Selain faktor biologi, kombinasi atmosfer rumah juga menjadi sumber anak untuk berperilaku agresif. Keadaan rumah yang penuh dengan tekanan, disiplin yang keras, serta kurangnya perhatian orangtua dapat menyebabkan anak tumbuh dengan perilaku agresif yang tinggi. Di samping itu juga, hukuman yang terlalu keras yang diberikan orangtua kepada anak-anaknya seringkali menjadi hal yang berdampak buruk karena anak yang dihukum terlalu keras dapat menjadikan orangtua mereka sebagai model untuk berperilaku agresif.

Pemicu Agresi
Perilaku kekerasan yang disaksikan oleh anak-anak dapat menjadi pemicu utama anak-anak tersebut bertindak agresif. Sebagai misalnya, tayangan smack-down yang beberapa waktu lalu ditayangkan secara terbuka di televisi sehingga dapat dilihat dengan mudah oleh anak-anak menyebabkan seorang anak SD di daerah Pulau Jawa membanting tubuh temannya ke kursi. Hal itu dilakukannya setelah malam hari sebelumnya ia menyaksikan bagaimana orang-orang di atas ring smack-down saling membanting untuk membuktikan siapa yang paling kuat.
Untuk menghindari anak-anak mereka dari perilaku agresif semacam ini, para orangtua seharusnya mencontohkan perilaku yang non agresif kepada anak mereka di kehidupan sehari-hari serta selalu mengawasi tontonan-tontonan atau hal-hal yang ada di sekitar anak yang mungkin dapat menjadi pemicu anak untuk berperilaku agresif.

Pengaruh Kultur
Tampaknya budaya juga memegang andil yang besar dalam membentuk karakter dan kerpibadian anak-anak. Sebuah riset menunjukkan bahwa ada perbedaan tingkat keagresifan anak-anak Jepang dengan anak-anak Amerika. Anak-anak Amerika biasanya lebih agresif dibandingkan dengan anak-anak Jepang.
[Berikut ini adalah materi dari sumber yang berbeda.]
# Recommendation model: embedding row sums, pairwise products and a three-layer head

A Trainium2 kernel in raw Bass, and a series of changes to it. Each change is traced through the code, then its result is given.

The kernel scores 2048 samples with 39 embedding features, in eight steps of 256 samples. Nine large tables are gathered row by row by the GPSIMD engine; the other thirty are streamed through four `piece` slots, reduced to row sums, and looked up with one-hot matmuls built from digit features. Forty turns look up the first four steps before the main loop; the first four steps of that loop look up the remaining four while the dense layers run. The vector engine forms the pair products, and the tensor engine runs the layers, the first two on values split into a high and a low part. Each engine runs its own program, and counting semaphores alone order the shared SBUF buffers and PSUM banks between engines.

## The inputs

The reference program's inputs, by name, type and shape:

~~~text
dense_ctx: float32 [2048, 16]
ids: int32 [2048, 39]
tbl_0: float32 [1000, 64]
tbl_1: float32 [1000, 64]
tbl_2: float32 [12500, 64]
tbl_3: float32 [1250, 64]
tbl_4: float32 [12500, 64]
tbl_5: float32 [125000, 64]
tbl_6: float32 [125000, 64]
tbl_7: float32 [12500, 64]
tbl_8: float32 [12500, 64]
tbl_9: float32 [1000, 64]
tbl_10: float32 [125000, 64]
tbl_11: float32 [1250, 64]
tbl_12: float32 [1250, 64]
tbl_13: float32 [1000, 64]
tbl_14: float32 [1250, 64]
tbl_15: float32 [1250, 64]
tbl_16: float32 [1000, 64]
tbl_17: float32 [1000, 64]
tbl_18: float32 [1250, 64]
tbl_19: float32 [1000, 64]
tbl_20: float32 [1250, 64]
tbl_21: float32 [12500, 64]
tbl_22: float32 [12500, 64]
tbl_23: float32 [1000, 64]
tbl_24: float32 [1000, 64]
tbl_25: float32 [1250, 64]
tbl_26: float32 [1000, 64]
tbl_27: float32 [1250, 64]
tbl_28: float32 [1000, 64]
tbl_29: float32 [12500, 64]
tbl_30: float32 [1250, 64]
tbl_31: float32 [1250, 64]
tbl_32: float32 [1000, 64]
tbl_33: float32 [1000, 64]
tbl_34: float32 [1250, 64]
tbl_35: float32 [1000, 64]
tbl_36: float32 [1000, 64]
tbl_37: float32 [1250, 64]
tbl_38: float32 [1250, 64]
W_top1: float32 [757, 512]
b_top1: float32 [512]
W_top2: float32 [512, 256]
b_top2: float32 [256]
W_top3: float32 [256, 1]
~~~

Hal ini dikarenakan para orangtua Jepang lebih sering menggunakan penalaran dan memancing rasa bersalah dalam mengajarkan anak bagaimana seharusnya berperilaku.

Rasa Takut
Pada umumnya, rasa takut seringkali dialami oleh anak-anak usia prasekolah. Biasanya, anak-anak tersebut takut kepada binatang, tokoh-tokoh kartun yang menakutkan, kegelapan, atau hantu. Perasaan takut pada anak harus dihindari karena dapat menjadikan proses berkembangnya kemampuan psikososial anak menjadi terhambat. Anak-anak yang terkesan penakut cenderung tumbuh menjadi orang-orang yang tidak percaya diri serta selalu mengalami kegelisahan. Rasa takut pada anak-anak berasal dari pengalaman pribadi atau akibat mendengarkan pengalaman orang lain. Oleh karena itu, orangtua harus membantu anak-anak mereka untuk menghadapi rasa takut dengan membentuk rasa percaya diri dan kewaspadaan yang normal tanpa harus menjadi protektif pada diri sang anak.